なお、表13〜15において、損失係数×板厚の単位はmmである。
【0110】
【表13】
【0111】
【表14】
【0112】
【表15】
【0113】
〔ヤング率〕
加熱処理(ステップS109)工程後のアルミニウム合金基板から、60mm×8mmのサンプルを採取し、共振法によりヤング率を測定した。ヤング率の測定は、日本テクノプラス株式会社製のJE−RT型の装置を用い室温で行った。ヤング率の評価は、ヤング率が72GPa以上の場合をA(優)、71GPa以上72GPa未満をB(良)、70GPa以上71GPa未満をC(可)、70GPa未満はD(劣)とした。なお、加熱処理後の磁気ディスクやアルミニウム合金基盤のめっきを剥離し、表面を10μm研削した基板から試験片を採取し、上記評価を行ってもよい。結果を表13〜15に示す。
【0114】
〔耐力〕
耐力は、JISZ2241に準拠し、冷間圧延(ステップS105)後のアルミニウム合金板に230℃で3時間の焼鈍(加圧焼鈍模擬加熱)を行った後に、表10〜12に示す条件で加熱処理を行い、圧延方向に沿ってJIS5号試験片を採取してn=2にて測定した。強度の評価は、耐力が90MPa以上の場合をA(優)、80MPa以上90MPa未満をB(良)、70MPa以上80MPa未満をC(可)、70MPa未満はD(劣)とした。結果を表13〜15に示す。なお、加熱処理後のアルミニウム合金基板から、或いは、アルミニウム合金基盤や磁気ディスクのめっきを剥離して表面を10μm研削した基板から試験片を採取し、耐力を評価することも可能である。その際の試験片の寸法は、平行部の幅5±0.14mm、試験片の原標点距離10mm、肩部の半径2.5mm、平行部長さ15mmとする。
【0115】
〔生産性〕
冷間圧延(ステップS105)後のアルミニウム合金板を用い外観検査を行った。表面に沿った割れが、長さ30mm未満の場合をAとし、長さ30〜50mmの割れが表面に沿って発生した場合をBとし、50mmを超える割れが表面に沿って発生した場合をCとした。
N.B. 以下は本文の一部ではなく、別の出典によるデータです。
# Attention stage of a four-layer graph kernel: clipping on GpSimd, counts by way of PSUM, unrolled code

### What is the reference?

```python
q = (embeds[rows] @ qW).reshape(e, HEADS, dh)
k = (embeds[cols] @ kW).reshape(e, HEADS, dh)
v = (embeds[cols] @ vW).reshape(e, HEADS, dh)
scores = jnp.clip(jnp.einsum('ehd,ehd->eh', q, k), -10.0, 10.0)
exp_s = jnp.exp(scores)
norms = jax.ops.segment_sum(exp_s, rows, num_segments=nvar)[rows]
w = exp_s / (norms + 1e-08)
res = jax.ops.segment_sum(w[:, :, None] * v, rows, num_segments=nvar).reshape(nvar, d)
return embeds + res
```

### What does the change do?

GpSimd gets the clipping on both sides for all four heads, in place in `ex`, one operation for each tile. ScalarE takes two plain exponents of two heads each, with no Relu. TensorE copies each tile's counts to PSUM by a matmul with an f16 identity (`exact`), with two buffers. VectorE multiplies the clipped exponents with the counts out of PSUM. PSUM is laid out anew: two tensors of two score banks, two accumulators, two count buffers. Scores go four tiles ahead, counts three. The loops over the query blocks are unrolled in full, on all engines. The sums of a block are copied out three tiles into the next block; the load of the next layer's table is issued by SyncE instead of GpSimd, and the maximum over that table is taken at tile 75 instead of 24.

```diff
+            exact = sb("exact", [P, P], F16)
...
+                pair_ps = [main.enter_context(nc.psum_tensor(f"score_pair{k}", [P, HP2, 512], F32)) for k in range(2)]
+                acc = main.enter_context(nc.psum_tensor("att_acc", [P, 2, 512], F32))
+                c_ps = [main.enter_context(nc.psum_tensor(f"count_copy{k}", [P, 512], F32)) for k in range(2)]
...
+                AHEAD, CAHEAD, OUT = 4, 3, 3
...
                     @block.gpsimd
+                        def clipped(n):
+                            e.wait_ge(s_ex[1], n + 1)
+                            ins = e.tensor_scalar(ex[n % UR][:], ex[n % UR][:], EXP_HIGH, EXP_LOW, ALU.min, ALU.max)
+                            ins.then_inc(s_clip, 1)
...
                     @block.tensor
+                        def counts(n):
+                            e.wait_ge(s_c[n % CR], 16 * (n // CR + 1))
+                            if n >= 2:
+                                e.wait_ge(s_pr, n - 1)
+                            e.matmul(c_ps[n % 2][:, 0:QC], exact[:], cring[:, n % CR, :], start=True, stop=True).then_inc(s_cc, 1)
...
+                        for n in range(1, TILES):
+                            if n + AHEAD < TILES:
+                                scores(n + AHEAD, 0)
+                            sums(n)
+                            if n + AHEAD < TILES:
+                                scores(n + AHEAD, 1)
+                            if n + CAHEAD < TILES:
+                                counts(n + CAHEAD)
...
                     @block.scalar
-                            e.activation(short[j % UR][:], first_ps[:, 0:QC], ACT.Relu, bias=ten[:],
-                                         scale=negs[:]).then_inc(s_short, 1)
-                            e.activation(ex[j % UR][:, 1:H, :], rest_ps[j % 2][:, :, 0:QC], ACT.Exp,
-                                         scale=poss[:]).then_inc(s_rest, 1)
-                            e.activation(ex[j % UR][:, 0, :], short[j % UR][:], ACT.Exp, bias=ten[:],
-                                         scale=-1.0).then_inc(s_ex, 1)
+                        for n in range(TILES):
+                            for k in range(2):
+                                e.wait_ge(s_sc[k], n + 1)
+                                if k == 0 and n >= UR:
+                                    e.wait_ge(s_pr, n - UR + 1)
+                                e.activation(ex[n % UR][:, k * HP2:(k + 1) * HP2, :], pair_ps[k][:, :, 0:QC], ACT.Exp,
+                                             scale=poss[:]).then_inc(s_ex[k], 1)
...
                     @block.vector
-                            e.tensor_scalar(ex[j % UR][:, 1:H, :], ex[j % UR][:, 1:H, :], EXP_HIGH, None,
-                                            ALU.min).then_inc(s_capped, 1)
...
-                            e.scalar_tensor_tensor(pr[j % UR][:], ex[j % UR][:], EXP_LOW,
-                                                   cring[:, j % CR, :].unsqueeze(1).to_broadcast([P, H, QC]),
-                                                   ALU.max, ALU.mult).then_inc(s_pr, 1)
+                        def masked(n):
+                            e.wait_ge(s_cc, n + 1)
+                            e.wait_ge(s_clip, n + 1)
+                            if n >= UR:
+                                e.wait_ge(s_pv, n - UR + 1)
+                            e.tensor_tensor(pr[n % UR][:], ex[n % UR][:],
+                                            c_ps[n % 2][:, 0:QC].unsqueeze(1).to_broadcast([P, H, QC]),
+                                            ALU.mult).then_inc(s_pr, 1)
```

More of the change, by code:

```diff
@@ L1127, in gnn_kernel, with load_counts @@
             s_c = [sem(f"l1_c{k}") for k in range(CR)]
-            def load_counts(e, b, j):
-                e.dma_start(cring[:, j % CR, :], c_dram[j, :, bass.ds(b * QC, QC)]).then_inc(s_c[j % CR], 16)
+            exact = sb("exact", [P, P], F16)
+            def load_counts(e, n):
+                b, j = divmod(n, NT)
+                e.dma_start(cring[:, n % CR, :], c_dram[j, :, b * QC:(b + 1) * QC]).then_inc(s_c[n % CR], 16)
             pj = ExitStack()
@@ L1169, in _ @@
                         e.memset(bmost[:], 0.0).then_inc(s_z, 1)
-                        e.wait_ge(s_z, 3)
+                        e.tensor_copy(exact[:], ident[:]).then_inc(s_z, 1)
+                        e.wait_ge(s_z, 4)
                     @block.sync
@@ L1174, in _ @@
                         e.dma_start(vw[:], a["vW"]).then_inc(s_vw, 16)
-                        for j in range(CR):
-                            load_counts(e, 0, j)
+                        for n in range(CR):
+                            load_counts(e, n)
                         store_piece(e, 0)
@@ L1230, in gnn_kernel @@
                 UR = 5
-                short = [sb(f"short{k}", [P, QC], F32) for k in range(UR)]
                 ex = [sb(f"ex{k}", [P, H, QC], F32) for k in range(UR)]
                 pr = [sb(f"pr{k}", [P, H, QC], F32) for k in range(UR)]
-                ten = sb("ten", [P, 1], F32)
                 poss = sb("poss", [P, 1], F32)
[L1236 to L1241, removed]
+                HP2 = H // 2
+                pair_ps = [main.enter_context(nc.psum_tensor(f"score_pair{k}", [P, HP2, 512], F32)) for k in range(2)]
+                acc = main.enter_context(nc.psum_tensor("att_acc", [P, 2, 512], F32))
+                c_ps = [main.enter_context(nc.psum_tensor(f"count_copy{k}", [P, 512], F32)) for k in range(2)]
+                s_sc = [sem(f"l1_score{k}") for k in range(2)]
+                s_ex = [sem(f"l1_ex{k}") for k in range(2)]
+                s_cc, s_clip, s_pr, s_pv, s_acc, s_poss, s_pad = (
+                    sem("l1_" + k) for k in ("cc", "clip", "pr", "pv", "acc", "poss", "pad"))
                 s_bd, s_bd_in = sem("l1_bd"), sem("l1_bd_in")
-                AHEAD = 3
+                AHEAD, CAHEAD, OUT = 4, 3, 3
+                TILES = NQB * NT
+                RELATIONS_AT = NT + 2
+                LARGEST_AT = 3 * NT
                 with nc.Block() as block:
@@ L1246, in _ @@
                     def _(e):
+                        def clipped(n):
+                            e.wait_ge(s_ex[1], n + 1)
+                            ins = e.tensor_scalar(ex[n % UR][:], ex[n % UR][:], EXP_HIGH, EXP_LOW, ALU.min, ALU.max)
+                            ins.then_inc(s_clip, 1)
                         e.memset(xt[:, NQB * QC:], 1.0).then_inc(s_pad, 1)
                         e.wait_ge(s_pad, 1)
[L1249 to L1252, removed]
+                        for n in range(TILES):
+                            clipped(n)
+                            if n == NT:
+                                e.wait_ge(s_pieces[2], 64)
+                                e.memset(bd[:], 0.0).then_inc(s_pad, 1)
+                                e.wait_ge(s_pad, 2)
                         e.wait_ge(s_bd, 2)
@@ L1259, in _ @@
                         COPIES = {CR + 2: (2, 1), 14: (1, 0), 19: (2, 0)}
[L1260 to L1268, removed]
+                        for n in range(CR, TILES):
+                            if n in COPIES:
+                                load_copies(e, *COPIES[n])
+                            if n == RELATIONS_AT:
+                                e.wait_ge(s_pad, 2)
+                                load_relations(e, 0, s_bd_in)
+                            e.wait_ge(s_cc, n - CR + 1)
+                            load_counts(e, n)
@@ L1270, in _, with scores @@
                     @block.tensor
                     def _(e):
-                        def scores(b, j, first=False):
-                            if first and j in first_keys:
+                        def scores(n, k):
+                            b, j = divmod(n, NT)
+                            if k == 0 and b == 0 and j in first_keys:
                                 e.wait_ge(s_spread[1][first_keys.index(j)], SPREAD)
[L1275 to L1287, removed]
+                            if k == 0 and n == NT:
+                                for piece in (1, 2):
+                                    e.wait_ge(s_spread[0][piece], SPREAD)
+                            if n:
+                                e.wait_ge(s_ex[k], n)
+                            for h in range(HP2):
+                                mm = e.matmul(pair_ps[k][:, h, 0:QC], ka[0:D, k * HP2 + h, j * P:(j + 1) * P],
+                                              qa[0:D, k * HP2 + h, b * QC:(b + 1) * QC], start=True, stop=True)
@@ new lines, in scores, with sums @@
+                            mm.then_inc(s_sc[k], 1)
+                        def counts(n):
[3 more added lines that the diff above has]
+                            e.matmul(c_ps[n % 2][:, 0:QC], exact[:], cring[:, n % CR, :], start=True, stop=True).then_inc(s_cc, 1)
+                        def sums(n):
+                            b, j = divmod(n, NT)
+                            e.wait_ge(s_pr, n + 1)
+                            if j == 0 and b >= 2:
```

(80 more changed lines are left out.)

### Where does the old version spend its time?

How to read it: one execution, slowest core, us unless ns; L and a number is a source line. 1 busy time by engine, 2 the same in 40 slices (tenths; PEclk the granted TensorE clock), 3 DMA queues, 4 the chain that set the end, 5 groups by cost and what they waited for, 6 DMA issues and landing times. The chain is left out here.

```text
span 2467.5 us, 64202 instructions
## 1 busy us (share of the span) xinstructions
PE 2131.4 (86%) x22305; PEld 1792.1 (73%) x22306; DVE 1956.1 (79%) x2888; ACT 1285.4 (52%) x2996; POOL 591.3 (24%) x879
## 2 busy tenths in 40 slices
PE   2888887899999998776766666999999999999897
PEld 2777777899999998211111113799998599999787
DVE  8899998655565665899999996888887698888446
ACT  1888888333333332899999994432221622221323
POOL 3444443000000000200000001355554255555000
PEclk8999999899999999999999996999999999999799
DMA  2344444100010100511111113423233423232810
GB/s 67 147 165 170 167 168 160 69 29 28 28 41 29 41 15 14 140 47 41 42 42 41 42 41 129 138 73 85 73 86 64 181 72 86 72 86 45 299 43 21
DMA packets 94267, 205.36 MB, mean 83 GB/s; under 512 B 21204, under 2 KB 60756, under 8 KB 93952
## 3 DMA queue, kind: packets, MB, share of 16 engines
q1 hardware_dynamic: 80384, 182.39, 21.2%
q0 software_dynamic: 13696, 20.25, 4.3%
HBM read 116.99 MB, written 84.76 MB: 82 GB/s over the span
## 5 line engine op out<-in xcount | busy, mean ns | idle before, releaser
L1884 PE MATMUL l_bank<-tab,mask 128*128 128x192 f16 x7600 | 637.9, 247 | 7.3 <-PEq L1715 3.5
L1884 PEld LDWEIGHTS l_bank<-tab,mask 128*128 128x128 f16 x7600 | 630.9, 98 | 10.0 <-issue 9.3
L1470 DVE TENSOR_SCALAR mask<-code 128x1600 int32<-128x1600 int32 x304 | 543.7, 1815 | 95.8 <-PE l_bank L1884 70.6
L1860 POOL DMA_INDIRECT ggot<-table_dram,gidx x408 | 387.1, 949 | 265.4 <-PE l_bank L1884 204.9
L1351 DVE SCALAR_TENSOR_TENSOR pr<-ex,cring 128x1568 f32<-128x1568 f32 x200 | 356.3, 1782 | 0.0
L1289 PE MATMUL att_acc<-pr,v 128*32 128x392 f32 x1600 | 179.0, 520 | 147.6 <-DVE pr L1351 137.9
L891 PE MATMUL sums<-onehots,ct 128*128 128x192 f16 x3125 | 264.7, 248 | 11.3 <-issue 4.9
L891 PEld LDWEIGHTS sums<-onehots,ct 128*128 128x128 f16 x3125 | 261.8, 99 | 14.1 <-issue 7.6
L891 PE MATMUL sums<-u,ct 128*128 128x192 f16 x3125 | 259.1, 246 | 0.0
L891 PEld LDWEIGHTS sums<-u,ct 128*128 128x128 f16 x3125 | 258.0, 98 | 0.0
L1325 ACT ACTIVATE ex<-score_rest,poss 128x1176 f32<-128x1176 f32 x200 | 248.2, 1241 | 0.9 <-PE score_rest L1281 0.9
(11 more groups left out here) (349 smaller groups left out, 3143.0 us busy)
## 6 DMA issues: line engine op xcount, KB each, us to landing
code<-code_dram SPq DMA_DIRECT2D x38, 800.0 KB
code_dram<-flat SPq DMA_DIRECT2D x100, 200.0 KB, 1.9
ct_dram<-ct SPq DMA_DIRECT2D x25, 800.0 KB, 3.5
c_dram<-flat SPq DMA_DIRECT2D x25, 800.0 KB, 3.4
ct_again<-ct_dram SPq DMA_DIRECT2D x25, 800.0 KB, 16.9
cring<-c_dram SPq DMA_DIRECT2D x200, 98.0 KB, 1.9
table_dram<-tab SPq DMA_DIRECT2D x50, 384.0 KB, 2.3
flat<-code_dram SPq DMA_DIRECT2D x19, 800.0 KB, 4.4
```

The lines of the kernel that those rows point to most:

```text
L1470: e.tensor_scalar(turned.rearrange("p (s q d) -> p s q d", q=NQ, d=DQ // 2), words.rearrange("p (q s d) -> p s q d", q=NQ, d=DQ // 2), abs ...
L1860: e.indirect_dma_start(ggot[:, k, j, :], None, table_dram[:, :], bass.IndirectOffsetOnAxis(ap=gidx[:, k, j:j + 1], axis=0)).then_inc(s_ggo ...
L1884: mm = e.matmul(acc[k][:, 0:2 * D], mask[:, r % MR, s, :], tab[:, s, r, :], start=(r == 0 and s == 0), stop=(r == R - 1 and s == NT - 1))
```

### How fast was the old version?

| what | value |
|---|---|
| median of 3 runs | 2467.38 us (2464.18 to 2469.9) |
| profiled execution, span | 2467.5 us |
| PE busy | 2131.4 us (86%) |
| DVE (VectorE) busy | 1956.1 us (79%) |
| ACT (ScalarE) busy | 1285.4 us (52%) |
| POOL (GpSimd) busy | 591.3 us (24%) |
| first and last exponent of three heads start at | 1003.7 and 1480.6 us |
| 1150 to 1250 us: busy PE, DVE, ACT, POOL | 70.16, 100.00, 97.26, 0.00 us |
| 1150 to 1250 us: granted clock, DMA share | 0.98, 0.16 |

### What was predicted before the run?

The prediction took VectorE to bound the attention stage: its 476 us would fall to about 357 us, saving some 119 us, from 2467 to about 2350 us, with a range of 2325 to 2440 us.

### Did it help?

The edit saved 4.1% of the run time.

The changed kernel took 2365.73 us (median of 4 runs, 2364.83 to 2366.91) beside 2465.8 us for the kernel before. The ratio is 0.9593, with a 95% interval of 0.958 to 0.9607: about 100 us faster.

結果を表13〜15に示す。
【0116】
表13、14に示すように実施例57〜112ではいずれも、減衰性能、ヤング率、耐力及び生産性が優れ、良好な耐衝撃性を得ることが出来た。
【0117】
これに対して、表15に示すように比較例21〜40では、減衰性能、ヤング率及び耐力のいずれかが劣っていたため、良好な耐衝撃性を得ることが出来なかった。
【0118】
具体的には、比較例21では、アルミニウム合金のFe含有量が少な過ぎたため、減衰性能、ヤング率及び耐力が劣った。
【0119】
比較例22では、アルミニウム合金のMn含有量が少な過ぎたため、減衰性能、ヤング率及び耐力が劣った。
【0120】
比較例23では、アルミニウム合金のSi含有量が少な過ぎたため、減衰性能、ヤング率及び耐力が劣った。
【0121】
比較例24では、アルミニウム合金のNi含有量が少な過ぎたため、減衰性能、ヤング率及び耐力が劣った。
【0122】
比較例25では、アルミニウム合金のCu含有量が少な過ぎたため、減衰性能、ヤング率及び耐力が劣った。
【0123】
比較例26では、アルミニウム合金のMg含有量が多過ぎたため、減衰性能及びヤングが劣った。
【0124】
比較例27では、アルミニウム合金のFe含有量及びSi含有量が少な過ぎ、また、Mg含有量が多過ぎたため、減衰性能及びヤングが劣った。
【0125】
比較例28では、Cr含有量が少な過ぎたため、減衰性能、ヤング率及び耐力が劣った。
【0126】
比較例29では、Zr含有量が少な過ぎたため、減衰性能、ヤング率及び耐力が劣った。
【0127】
比較例30では、Zn含有量が少な過ぎたため、減衰性能、ヤング率及び耐力が劣った。
【0128】
比較例31では、加熱処理工程における加熱保持温度が高過ぎたため、減衰性能及び耐力が劣った。
【0129】
比較例32では、加熱処理工程における加熱保持温度が低過ぎ、かつ、加熱保持時間が短過ぎたため、加熱処理工程から1週間経過後の平坦度が20μm以上悪化し評価を行なわなかった。
【0130】
比較例33では、加熱処理工程における加熱保持時間が長過ぎたため、減衰性能及び耐力が劣った。
【0131】
比較例34では、加熱処理工程における加熱保持時間が短過ぎたため、加熱処理工程から1週間経過後の平坦度が20μm以上悪化し評価を行なわなかった。
【0132】
比較例35では、加熱処理工程における加熱保持温度が高過ぎたため、減衰性能及び耐力が劣った。
【0133】
比較例36では、加熱処理工程における加熱保持時間が長過ぎたため、減衰性能及び耐力が劣った。
【0134】
比較例37では、アルミニウム合金のFe含有量が少な過ぎたため、また、加熱処理工程における加熱保持温度が高過ぎたため、減衰性能及び耐力が劣った。
【0135】
比較例38では、アルミニウム合金のFe含有量が少な過ぎたため、また、加熱処理工程における加熱保持時間が長過ぎたため、減衰性能及び耐力が劣った。
【0136】
比較例39では、加熱処理工程における加熱保持温度が高過ぎたため、減衰性能及び耐力が劣った。
【0137】
比較例40では、加熱処理工程における加熱保持時間が長過ぎたため、減衰性能及び耐力が劣った。